===== EXCERPTED DATA =====

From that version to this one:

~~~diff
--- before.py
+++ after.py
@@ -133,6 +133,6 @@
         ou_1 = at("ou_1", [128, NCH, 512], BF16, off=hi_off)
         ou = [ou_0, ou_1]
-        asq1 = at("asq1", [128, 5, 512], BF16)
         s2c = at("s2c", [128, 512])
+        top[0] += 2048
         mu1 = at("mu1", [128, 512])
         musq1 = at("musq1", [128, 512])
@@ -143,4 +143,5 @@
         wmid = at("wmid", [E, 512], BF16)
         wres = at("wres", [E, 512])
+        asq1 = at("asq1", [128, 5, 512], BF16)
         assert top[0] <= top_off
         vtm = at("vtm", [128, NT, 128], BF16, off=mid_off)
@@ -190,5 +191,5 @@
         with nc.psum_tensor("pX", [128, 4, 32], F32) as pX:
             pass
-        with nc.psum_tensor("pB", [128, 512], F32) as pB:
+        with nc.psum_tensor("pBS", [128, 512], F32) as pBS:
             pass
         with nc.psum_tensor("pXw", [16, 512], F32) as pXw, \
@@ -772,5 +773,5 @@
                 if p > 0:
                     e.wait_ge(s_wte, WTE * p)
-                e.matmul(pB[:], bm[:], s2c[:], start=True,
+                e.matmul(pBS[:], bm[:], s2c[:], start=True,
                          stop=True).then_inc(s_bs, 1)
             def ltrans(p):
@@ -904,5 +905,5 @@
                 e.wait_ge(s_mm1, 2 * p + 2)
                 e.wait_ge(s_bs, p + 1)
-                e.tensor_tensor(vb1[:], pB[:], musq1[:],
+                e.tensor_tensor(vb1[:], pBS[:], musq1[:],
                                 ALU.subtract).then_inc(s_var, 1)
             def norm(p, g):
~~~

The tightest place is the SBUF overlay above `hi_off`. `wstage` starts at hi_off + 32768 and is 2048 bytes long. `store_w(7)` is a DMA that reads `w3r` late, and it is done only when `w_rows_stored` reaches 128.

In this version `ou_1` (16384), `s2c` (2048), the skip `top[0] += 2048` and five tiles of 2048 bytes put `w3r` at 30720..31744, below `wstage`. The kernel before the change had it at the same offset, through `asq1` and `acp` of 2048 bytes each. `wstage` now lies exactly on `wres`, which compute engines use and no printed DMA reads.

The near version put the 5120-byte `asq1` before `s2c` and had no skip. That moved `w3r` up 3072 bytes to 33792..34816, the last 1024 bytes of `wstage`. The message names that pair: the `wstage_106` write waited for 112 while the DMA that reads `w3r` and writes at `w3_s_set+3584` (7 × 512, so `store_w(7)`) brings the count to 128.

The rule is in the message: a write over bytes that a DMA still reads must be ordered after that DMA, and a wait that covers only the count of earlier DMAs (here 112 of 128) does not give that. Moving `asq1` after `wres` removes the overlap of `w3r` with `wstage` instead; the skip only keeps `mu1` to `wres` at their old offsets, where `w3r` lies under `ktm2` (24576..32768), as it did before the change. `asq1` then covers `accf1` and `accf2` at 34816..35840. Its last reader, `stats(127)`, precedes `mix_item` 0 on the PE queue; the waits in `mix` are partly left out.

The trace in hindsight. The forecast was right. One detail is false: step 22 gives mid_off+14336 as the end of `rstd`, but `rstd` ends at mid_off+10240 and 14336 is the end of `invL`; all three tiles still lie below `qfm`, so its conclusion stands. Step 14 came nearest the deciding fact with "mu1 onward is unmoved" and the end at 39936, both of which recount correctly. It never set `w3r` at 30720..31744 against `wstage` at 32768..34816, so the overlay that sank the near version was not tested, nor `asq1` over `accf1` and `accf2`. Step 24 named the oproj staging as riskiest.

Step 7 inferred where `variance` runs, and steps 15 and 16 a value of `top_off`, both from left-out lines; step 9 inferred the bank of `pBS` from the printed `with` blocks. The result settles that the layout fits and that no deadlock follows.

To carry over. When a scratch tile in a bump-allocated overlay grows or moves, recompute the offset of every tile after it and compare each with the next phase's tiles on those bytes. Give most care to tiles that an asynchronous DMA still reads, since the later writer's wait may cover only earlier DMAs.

=====
===== EXCERPTED DATA =====

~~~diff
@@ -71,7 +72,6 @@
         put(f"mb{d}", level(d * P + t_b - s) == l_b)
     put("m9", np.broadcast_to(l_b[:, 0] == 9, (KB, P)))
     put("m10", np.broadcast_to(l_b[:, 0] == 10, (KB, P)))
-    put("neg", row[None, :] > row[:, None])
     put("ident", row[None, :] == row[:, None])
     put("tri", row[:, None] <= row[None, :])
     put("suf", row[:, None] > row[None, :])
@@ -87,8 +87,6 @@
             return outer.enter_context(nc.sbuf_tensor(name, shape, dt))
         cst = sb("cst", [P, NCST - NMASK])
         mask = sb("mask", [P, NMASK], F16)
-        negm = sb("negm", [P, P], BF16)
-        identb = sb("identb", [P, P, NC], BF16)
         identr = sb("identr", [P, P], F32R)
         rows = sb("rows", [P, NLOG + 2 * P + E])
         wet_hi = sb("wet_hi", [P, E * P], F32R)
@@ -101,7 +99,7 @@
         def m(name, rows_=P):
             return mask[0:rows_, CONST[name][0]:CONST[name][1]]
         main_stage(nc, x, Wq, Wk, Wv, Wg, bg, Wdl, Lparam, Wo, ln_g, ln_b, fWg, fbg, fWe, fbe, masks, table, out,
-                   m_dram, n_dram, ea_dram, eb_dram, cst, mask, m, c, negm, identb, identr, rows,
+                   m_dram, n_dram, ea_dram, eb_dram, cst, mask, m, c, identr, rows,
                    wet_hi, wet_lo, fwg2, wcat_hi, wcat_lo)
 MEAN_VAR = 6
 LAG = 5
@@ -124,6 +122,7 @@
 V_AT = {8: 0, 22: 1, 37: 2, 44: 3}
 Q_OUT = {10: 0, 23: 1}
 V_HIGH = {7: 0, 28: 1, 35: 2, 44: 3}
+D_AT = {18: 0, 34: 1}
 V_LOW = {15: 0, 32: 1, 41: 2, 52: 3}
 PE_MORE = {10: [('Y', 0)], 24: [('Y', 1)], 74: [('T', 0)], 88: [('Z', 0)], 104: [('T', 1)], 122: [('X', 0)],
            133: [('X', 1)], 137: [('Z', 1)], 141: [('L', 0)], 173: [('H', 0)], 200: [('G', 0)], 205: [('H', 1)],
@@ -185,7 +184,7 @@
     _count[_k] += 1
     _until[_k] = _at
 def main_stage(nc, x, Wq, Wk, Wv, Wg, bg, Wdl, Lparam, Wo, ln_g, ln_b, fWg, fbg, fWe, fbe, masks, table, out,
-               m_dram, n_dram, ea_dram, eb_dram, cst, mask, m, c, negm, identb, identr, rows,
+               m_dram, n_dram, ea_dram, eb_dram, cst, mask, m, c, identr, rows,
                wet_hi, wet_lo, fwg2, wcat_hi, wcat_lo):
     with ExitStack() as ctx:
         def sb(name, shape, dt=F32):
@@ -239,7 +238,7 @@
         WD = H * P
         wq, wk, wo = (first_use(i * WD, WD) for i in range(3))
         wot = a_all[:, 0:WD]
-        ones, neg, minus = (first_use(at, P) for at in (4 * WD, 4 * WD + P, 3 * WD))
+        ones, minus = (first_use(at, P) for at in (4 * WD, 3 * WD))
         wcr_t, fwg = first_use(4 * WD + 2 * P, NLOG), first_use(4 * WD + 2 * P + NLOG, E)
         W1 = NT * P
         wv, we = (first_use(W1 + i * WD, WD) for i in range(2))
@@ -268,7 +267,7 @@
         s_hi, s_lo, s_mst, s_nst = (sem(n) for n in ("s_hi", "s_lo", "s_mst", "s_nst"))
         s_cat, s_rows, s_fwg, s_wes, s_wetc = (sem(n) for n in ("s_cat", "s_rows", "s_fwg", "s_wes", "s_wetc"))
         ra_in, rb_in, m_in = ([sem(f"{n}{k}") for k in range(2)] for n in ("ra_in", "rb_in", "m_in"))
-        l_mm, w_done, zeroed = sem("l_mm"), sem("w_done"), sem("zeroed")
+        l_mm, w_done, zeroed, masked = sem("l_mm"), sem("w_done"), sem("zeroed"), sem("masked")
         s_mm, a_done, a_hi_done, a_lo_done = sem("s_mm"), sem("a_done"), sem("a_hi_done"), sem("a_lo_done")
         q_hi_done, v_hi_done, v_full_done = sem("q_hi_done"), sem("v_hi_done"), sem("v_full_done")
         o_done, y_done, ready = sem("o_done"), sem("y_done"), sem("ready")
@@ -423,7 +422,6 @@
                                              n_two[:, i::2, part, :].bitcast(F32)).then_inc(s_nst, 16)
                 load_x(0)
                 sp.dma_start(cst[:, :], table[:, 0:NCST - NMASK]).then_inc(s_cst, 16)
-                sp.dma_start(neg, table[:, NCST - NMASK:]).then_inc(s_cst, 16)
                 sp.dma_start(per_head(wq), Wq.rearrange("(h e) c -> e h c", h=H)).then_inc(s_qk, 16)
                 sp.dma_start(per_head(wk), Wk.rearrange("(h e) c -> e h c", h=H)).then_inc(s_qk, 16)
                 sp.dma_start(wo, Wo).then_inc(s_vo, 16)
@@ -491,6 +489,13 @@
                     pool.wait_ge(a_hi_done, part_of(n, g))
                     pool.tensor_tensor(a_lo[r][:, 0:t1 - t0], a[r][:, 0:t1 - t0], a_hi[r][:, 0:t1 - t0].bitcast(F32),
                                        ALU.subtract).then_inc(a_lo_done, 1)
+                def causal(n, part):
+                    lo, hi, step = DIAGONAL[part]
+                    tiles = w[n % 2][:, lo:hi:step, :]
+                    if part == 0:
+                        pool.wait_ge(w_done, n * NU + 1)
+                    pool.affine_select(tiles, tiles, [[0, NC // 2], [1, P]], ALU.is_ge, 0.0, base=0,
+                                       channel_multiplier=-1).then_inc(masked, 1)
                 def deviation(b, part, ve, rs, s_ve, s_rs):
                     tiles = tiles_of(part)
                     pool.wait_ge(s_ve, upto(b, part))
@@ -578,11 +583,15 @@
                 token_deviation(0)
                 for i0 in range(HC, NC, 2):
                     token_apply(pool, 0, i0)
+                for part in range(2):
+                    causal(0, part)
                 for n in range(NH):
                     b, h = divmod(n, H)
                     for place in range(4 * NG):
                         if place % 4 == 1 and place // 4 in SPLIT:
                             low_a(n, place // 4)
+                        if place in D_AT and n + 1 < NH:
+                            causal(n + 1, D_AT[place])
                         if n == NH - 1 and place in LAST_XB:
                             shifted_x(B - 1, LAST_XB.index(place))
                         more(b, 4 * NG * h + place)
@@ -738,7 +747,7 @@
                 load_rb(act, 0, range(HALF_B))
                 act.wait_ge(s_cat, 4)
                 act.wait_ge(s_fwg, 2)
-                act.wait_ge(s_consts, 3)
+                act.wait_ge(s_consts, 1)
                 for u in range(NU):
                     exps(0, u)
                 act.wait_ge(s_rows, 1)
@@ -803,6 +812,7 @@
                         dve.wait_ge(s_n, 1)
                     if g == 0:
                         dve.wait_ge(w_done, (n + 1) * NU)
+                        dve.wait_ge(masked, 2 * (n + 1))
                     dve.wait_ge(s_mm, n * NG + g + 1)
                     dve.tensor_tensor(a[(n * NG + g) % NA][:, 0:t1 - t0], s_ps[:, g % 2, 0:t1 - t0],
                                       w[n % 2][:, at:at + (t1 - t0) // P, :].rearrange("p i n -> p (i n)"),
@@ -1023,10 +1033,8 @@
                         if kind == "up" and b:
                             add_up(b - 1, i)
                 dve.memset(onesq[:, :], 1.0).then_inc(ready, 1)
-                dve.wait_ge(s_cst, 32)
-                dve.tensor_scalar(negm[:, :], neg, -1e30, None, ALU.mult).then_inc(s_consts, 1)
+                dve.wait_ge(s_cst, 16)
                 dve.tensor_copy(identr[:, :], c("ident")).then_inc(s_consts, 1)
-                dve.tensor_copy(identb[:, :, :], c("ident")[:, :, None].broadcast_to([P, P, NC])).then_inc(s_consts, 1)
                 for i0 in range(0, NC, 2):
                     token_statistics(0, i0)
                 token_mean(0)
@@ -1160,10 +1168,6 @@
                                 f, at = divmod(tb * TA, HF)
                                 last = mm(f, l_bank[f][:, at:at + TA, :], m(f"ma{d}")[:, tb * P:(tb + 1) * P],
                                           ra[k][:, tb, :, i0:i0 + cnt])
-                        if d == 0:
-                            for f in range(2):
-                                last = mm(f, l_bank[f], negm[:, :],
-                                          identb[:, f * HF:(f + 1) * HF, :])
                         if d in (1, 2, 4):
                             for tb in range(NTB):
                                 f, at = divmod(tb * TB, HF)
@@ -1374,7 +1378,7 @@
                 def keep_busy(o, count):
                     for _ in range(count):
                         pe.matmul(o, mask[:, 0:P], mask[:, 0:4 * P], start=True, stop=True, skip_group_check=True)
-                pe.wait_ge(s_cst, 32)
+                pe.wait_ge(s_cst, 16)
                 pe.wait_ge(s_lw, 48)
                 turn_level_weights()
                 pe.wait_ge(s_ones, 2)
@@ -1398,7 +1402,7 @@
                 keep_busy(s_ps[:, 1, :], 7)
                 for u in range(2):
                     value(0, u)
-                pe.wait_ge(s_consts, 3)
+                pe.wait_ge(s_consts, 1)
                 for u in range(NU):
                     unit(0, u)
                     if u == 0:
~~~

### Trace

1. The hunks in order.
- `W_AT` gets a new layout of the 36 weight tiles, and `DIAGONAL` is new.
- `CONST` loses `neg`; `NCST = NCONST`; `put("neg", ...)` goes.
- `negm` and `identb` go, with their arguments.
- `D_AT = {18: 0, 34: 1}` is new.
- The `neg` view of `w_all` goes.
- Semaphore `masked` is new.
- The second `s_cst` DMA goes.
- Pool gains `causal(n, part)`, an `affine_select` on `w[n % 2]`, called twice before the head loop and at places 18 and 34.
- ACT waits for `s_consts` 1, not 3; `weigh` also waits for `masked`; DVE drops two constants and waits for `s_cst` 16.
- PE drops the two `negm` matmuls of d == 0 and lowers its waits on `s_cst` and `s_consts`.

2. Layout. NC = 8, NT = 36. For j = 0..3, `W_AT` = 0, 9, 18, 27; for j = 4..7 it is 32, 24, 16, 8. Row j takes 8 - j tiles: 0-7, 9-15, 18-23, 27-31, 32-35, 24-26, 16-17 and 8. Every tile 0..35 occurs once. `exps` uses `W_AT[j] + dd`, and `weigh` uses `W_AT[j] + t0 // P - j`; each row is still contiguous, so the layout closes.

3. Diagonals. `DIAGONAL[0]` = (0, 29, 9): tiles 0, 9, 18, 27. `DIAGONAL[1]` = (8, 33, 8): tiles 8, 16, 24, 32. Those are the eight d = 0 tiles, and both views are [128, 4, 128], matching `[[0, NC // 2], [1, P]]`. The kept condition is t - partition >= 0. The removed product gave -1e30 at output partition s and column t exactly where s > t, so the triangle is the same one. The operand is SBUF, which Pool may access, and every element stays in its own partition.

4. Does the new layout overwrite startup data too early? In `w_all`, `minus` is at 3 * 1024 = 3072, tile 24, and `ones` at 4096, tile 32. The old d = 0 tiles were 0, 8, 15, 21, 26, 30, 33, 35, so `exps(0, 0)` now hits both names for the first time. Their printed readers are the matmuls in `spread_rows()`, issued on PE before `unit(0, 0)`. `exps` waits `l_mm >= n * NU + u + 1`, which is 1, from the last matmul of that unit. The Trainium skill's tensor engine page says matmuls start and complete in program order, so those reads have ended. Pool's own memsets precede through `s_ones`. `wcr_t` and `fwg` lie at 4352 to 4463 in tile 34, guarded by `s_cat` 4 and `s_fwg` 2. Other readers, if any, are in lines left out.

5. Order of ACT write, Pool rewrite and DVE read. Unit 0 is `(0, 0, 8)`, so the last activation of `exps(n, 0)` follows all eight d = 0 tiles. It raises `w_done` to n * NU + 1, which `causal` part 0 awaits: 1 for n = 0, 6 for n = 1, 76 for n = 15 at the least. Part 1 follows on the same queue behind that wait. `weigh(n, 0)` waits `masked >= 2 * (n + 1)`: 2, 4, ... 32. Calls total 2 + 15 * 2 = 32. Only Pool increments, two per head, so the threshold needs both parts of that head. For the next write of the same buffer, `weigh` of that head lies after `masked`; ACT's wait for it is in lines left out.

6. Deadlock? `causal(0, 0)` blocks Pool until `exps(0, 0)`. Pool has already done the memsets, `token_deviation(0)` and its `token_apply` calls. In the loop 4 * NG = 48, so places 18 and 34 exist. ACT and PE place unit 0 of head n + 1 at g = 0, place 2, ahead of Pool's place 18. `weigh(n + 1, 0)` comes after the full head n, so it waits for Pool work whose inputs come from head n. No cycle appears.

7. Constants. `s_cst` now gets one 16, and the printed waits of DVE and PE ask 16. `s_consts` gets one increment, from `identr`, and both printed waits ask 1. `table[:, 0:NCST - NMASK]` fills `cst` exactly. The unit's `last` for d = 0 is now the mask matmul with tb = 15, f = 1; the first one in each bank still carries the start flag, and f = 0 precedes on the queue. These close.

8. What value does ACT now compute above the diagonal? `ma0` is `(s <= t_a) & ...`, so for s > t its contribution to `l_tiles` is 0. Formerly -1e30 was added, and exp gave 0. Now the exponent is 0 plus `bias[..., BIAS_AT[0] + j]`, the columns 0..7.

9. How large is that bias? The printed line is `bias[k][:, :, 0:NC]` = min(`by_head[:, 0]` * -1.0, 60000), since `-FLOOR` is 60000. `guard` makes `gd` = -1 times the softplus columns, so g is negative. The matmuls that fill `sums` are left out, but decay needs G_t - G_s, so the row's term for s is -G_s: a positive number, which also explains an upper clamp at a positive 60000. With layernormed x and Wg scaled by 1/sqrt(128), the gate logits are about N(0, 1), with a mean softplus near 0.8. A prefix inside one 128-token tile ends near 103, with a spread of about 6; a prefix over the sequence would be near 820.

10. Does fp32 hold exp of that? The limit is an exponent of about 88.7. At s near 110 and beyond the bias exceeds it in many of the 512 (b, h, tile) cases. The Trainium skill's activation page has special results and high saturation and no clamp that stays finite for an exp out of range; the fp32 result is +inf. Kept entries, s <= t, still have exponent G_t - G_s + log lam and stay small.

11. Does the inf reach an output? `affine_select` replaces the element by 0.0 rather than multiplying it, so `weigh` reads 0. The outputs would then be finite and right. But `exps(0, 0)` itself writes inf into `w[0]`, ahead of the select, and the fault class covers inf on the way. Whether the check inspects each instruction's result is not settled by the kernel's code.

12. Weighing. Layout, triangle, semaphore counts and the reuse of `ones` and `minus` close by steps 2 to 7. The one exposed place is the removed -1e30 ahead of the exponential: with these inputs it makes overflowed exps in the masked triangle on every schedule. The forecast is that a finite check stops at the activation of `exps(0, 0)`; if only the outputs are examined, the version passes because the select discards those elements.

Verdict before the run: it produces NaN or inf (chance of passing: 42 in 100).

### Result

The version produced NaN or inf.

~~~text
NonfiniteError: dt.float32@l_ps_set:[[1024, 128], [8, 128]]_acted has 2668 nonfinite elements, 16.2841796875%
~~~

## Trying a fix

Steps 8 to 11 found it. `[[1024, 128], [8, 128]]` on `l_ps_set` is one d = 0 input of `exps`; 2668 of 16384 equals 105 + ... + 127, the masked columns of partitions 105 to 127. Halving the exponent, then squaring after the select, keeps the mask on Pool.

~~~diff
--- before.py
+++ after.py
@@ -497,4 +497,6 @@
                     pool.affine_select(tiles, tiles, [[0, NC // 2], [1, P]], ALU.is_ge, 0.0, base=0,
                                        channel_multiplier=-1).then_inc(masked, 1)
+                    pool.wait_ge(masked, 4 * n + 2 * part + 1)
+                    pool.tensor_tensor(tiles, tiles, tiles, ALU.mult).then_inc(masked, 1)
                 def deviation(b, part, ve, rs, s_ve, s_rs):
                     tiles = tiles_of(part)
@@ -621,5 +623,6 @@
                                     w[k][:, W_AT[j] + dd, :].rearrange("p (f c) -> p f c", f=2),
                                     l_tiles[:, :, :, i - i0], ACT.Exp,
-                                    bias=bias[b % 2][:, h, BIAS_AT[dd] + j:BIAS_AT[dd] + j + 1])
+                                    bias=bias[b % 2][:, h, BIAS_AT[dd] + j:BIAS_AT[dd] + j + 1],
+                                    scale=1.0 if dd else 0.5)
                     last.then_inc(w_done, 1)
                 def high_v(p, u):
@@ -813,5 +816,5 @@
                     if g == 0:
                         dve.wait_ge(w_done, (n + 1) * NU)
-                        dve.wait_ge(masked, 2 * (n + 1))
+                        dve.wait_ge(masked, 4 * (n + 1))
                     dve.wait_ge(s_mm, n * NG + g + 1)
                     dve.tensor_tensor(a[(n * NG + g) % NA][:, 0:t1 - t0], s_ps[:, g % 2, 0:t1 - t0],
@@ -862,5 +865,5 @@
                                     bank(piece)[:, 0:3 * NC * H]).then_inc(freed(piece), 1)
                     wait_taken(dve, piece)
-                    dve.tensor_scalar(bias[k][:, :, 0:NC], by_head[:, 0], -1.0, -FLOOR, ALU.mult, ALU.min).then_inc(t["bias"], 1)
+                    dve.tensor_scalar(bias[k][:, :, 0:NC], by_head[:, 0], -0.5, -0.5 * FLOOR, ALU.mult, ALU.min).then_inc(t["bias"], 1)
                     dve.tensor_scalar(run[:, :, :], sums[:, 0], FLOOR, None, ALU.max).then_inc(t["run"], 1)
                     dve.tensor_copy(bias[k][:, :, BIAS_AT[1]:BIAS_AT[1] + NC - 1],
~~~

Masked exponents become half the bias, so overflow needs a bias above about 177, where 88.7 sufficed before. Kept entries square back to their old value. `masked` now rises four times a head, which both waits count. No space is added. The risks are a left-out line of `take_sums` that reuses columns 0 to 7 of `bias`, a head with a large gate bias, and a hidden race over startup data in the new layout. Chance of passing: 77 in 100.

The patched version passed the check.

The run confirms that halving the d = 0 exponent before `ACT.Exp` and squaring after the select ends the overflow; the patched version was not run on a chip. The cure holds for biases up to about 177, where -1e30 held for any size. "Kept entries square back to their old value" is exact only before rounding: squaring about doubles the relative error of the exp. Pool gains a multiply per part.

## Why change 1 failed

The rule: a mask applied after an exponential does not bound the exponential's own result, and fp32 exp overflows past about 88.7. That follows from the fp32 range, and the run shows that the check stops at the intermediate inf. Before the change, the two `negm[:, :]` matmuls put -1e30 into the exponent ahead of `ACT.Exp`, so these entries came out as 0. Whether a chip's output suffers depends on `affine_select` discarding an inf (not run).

=====
===== EXCERPTED DATA =====

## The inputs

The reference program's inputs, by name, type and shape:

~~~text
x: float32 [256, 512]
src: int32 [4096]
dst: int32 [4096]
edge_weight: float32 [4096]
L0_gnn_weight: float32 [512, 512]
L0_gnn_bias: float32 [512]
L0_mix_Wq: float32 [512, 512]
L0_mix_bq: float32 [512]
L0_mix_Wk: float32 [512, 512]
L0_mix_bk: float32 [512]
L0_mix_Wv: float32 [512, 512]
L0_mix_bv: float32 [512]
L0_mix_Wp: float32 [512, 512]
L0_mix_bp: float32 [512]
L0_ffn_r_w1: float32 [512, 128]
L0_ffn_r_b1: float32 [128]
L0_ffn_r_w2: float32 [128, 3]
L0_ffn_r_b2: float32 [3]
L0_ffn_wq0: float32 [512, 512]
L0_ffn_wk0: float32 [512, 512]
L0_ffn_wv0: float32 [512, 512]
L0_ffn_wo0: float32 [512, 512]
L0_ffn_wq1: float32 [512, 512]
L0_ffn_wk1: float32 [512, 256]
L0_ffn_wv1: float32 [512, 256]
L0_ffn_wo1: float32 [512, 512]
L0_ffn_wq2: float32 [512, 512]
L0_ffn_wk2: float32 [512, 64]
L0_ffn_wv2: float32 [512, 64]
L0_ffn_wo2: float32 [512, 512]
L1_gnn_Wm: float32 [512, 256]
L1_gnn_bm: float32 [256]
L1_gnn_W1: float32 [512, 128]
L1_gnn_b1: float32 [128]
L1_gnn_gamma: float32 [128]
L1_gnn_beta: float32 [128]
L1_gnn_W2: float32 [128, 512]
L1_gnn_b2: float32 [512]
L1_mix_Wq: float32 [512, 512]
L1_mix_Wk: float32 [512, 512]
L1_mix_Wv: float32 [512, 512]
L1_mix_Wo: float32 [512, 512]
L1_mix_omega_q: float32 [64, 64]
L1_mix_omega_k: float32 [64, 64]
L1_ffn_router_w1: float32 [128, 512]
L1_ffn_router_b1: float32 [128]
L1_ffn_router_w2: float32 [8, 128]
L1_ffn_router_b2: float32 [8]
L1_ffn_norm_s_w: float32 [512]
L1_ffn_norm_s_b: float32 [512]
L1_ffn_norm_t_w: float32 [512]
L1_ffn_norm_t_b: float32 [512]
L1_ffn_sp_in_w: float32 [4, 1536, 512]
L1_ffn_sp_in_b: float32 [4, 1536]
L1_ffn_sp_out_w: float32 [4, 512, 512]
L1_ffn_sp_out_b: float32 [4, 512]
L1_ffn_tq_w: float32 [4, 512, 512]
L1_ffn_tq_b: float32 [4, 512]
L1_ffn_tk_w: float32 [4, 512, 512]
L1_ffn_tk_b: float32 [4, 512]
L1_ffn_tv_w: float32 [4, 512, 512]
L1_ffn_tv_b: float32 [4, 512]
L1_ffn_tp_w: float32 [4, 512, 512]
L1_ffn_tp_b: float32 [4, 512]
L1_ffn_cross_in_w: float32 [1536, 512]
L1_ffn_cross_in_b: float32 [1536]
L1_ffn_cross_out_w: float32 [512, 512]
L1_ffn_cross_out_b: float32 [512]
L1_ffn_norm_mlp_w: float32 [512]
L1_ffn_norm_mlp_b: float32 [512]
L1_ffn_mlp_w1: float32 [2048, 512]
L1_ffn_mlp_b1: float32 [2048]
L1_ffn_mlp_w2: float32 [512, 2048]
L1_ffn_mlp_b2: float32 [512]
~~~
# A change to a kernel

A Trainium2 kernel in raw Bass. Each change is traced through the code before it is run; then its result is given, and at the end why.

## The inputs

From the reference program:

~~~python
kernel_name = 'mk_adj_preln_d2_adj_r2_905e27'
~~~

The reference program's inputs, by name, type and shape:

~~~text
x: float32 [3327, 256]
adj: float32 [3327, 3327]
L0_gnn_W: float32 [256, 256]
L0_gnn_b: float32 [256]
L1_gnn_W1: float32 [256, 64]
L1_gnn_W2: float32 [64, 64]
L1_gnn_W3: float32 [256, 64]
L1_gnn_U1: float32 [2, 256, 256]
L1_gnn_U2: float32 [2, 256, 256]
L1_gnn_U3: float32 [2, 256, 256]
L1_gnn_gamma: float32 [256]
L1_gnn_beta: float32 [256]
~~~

=====

● **PROBLEM DESCRIPTION**: Pull every line holding "goes" out of the records.

● **YOUR RESPONSE**:
- `CONST` loses `neg`; `NCST = NCONST`; `put("neg", ...)` goes.
- The `neg` view of `w_all` goes.
- The second `s_cst` DMA goes.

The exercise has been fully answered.